[[ The input open ]]

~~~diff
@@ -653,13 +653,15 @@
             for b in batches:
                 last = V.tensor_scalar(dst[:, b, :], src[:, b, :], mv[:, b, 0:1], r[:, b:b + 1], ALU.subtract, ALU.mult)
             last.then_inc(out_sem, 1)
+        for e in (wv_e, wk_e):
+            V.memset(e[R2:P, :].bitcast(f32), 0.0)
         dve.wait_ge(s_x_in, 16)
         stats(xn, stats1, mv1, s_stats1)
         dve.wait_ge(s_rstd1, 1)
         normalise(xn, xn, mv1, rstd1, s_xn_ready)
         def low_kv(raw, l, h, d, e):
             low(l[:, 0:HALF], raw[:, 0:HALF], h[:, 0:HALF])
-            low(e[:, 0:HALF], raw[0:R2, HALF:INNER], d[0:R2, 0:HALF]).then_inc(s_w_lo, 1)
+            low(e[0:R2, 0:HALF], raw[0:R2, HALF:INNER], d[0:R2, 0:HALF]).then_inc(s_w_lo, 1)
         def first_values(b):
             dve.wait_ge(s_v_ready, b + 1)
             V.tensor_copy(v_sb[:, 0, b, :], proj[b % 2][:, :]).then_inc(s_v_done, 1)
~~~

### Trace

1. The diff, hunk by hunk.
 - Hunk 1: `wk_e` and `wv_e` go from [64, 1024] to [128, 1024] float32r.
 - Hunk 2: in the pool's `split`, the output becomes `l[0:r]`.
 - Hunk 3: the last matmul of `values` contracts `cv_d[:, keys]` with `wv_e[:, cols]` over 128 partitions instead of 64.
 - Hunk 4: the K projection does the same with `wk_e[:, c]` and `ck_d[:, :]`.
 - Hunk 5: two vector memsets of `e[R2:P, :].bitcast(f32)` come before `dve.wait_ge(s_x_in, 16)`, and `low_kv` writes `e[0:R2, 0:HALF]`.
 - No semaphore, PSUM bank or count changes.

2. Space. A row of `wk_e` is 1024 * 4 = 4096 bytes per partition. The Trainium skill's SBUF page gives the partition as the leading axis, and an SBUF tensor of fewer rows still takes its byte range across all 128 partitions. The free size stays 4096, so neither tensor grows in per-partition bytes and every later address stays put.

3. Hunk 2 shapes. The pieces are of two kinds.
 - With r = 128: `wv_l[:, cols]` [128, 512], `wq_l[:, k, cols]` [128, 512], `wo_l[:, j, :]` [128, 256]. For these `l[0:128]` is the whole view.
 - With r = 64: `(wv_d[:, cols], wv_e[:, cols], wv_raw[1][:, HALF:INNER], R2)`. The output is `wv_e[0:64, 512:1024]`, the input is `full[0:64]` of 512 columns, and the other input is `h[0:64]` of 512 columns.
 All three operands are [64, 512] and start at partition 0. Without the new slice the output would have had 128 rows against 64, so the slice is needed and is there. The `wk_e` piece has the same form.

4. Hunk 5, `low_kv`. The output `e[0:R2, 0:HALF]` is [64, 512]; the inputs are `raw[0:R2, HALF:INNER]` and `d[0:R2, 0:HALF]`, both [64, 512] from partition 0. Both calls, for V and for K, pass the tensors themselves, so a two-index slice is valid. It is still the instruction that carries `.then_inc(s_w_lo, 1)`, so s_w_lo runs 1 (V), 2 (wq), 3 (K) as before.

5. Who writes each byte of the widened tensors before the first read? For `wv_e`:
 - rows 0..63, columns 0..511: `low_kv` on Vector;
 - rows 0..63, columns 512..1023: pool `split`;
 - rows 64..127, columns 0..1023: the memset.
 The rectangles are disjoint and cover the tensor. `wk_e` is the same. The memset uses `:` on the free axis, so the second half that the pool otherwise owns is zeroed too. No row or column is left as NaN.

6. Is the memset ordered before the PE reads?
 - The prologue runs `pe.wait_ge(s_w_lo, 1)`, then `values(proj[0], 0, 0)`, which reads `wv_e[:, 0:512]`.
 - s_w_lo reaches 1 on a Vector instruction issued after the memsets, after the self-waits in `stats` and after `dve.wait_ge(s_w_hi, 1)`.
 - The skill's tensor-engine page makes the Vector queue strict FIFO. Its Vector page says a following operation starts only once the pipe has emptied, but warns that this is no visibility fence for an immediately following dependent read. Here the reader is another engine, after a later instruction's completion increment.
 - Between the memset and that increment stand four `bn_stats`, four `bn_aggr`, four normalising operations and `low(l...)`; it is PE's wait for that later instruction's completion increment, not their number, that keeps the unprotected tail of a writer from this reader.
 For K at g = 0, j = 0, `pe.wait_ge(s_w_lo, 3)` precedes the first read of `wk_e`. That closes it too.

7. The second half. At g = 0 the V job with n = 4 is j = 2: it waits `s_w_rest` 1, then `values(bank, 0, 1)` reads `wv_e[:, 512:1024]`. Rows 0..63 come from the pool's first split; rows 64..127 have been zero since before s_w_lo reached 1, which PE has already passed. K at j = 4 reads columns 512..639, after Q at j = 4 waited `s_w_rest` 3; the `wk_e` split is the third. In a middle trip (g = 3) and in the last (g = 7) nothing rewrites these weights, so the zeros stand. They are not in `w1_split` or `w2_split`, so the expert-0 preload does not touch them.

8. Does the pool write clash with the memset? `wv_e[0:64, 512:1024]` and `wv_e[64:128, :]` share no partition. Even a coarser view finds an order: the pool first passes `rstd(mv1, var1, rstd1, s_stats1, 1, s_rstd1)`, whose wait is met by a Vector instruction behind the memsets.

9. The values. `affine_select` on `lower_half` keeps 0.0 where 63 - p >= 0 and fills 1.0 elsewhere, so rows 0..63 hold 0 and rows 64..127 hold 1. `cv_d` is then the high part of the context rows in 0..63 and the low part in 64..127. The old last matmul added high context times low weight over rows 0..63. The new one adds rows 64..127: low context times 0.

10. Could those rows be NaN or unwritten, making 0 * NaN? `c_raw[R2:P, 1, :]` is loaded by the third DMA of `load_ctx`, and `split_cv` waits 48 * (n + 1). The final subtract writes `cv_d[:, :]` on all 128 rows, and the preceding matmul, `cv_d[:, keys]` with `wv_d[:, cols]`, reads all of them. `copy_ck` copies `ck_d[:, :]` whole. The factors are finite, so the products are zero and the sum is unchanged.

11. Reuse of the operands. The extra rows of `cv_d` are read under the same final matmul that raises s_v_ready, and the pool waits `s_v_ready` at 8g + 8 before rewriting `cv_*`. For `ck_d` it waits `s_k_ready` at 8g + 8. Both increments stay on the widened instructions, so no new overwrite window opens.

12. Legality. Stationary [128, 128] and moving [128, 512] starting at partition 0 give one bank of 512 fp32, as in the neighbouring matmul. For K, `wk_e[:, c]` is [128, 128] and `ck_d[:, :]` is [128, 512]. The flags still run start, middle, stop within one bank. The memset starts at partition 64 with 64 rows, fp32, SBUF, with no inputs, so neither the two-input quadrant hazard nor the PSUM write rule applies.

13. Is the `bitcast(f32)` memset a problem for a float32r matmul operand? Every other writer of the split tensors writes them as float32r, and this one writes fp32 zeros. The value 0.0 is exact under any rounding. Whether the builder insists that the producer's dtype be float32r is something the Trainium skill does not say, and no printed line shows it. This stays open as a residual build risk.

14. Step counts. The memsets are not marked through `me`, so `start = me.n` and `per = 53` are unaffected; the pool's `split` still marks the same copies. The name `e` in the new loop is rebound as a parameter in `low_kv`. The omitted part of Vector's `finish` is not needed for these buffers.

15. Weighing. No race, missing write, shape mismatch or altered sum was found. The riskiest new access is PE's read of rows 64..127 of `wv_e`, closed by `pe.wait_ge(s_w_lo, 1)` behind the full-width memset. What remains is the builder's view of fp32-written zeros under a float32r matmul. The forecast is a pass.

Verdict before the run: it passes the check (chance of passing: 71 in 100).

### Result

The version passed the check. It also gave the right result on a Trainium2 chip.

[[ The input closed ]]

Task item :: Transcribe the data above verbatim.

Solution for this exercise ::
~~~diff
@@ -653,13 +653,15 @@
             for b in batches:
                 last = V.tensor_scalar(dst[:, b, :], src[:, b, :], mv[:, b, 0:1], r[:, b:b + 1], ALU.subtract, ALU.mult)
             last.then_inc(out_sem, 1)
+        for e in (wv_e, wk_e):
+            V.memset(e[R2:P, :].bitcast(f32), 0.0)
         dve.wait_ge(s_x_in, 16)
         stats(xn, stats1, mv1, s_stats1)
         dve.wait_ge(s_rstd1, 1)
         normalise(xn, xn, mv1, rstd1, s_xn_ready)
         def low_kv(raw, l, h, d, e):
             low(l[:, 0:HALF], raw[:, 0:HALF], h[:, 0:HALF])
-            low(e[:, 0:HALF], raw[0:R2, HALF:INNER], d[0:R2, 0:HALF]).then_inc(s_w_lo, 1)
+            low(e[0:R2, 0:HALF], raw[0:R2, HALF:INNER], d[0:R2, 0:HALF]).then_inc(s_w_lo, 1)
         def first_values(b):
             dve.wait_ge(s_v_ready, b + 1)
             V.tensor_copy(v_sb[:, 0, b, :], proj[b % 2][:, :]).then_inc(s_v_done, 1)
~~~

### Trace

1. The diff, hunk by hunk.
 - Hunk 1: `wk_e` and `wv_e` go from [64, 1024] to [128, 1024] float32r.
 - Hunk 2: in the pool's `split`, the output becomes `l[0:r]`.
 - Hunk 3: the last matmul of `values` contracts `cv_d[:, keys]` with `wv_e[:, cols]` over 128 partitions instead of 64.
 - Hunk 4: the K projection does the same with `wk_e[:, c]` and `ck_d[:, :]`.
 - Hunk 5: two vector memsets of `e[R2:P, :].bitcast(f32)` come before `dve.wait_ge(s_x_in, 16)`, and `low_kv` writes `e[0:R2, 0:HALF]`.
 - No semaphore, PSUM bank or count changes.

2. Space. A row of `wk_e` is 1024 * 4 = 4096 bytes per partition. The Trainium skill's SBUF page gives the partition as the leading axis, and an SBUF tensor of fewer rows still takes its byte range across all 128 partitions. The free size stays 4096, so neither tensor grows in per-partition bytes and every later address stays put.

3. Hunk 2 shapes. The pieces are of two kinds.
 - With r = 128: `wv_l[:, cols]` [128, 512], `wq_l[:, k, cols]` [128, 512], `wo_l[:, j, :]` [128, 256]. For these `l[0:128]` is the whole view.
 - With r = 64: `(wv_d[:, cols], wv_e[:, cols], wv_raw[1][:, HALF:INNER], R2)`. The output is `wv_e[0:64, 512:1024]`, the input is `full[0:64]` of 512 columns, and the other input is `h[0:64]` of 512 columns.
 All three operands are [64, 512] and start at partition 0. Without the new slice the output would have had 128 rows against 64, so the slice is needed and is there. The `wk_e` piece has the same form.

4. Hunk 5, `low_kv`. The output `e[0:R2, 0:HALF]` is [64, 512]; the inputs are `raw[0:R2, HALF:INNER]` and `d[0:R2, 0:HALF]`, both [64, 512] from partition 0. Both calls, for V and for K, pass the tensors themselves, so a two-index slice is valid. It is still the instruction that carries `.then_inc(s_w_lo, 1)`, so s_w_lo runs 1 (V), 2 (wq), 3 (K) as before.

5. Who writes each byte of the widened tensors before the first read? For `wv_e`:
 - rows 0..63, columns 0..511: `low_kv` on Vector;
 - rows 0..63, columns 512..1023: pool `split`;
 - rows 64..127, columns 0..1023: the memset.
 The rectangles are disjoint and cover the tensor. `wk_e` is the same. The memset uses `:` on the free axis, so the second half that the pool otherwise owns is zeroed too. No row or column is left as NaN.

6. Is the memset ordered before the PE reads?
 - The prologue runs `pe.wait_ge(s_w_lo, 1)`, then `values(proj[0], 0, 0)`, which reads `wv_e[:, 0:512]`.
 - s_w_lo reaches 1 on a Vector instruction issued after the memsets, after the self-waits in `stats` and after `dve.wait_ge(s_w_hi, 1)`.
 - The skill's tensor-engine page makes the Vector queue strict FIFO. Its Vector page says a following operation starts only once the pipe has emptied, but warns that this is no visibility fence for an immediately following dependent read. Here the reader is another engine, after a later instruction's completion increment.
 - Between the memset and that increment stand four `bn_stats`, four `bn_aggr`, four normalising operations and `low(l...)`; it is PE's wait for that later instruction's completion increment, not their number, that keeps the unprotected tail of a writer from this reader.
 For K at g = 0, j = 0, `pe.wait_ge(s_w_lo, 3)` precedes the first read of `wk_e`. That closes it too.

7. The second half. At g = 0 the V job with n = 4 is j = 2: it waits `s_w_rest` 1, then `values(bank, 0, 1)` reads `wv_e[:, 512:1024]`. Rows 0..63 come from the pool's first split; rows 64..127 have been zero since before s_w_lo reached 1, which PE has already passed. K at j = 4 reads columns 512..639, after Q at j = 4 waited `s_w_rest` 3; the `wk_e` split is the third. In a middle trip (g = 3) and in the last (g = 7) nothing rewrites these weights, so the zeros stand. They are not in `w1_split` or `w2_split`, so the expert-0 preload does not touch them.

8. Does the pool write clash with the memset? `wv_e[0:64, 512:1024]` and `wv_e[64:128, :]` share no partition. Even a coarser view finds an order: the pool first passes `rstd(mv1, var1, rstd1, s_stats1, 1, s_rstd1)`, whose wait is met by a Vector instruction behind the memsets.

9. The values. `affine_select` on `lower_half` keeps 0.0 where 63 - p >= 0 and fills 1.0 elsewhere, so rows 0..63 hold 0 and rows 64..127 hold 1. `cv_d` is then the high part of the context rows in 0..63 and the low part in 64..127. The old last matmul added high context times low weight over rows 0..63. The new one adds rows 64..127: low context times 0.

10. Could those rows be NaN or unwritten, making 0 * NaN? `c_raw[R2:P, 1, :]` is loaded by the third DMA of `load_ctx`, and `split_cv` waits 48 * (n + 1). The final subtract writes `cv_d[:, :]` on all 128 rows, and the preceding matmul, `cv_d[:, keys]` with `wv_d[:, cols]`, reads all of them. `copy_ck` copies `ck_d[:, :]` whole. The factors are finite, so the products are zero and the sum is unchanged.

11. Reuse of the operands. The extra rows of `cv_d` are read under the same final matmul that raises s_v_ready, and the pool waits `s_v_ready` at 8g + 8 before rewriting `cv_*`. For `ck_d` it waits `s_k_ready` at 8g + 8. Both increments stay on the widened instructions, so no new overwrite window opens.

12. Legality. Stationary [128, 128] and moving [128, 512] starting at partition 0 give one bank of 512 fp32, as in the neighbouring matmul. For K, `wk_e[:, c]` is [128, 128] and `ck_d[:, :]` is [128, 512]. The flags still run start, middle, stop within one bank. The memset starts at partition 64 with 64 rows, fp32, SBUF, with no inputs, so neither the two-input quadrant hazard nor the PSUM write rule applies.

13. Is the `bitcast(f32)` memset a problem for a float32r matmul operand? Every other writer of the split tensors writes them as float32r, and this one writes fp32 zeros. The value 0.0 is exact under any rounding. Whether the builder insists that the producer's dtype be float32r is something the Trainium skill does not say, and no printed line shows it. This stays open as a residual build risk.

14. Step counts. The memsets are not marked through `me`, so `start = me.n` and `per = 53` are unaffected; the pool's `split` still marks the same copies. The name `e` in the new loop is rebound as a parameter in `low_kv`. The omitted part of Vector's `finish` is not needed for these buffers.

15. Weighing. No race, missing write, shape mismatch or altered sum was found. The riskiest new access is PE's read of rows 64..127 of `wv_e`, closed by `pe.wait_ge(s_w_lo, 1)` behind the full-width memset. What remains is the builder's view of fp32-written zeros under a float32r matmul. The forecast is a pass.

Verdict before the run: it passes the check (chance of passing: 71 in 100).

### Result

The version passed the check. It also gave the right result on a Trainium2 chip.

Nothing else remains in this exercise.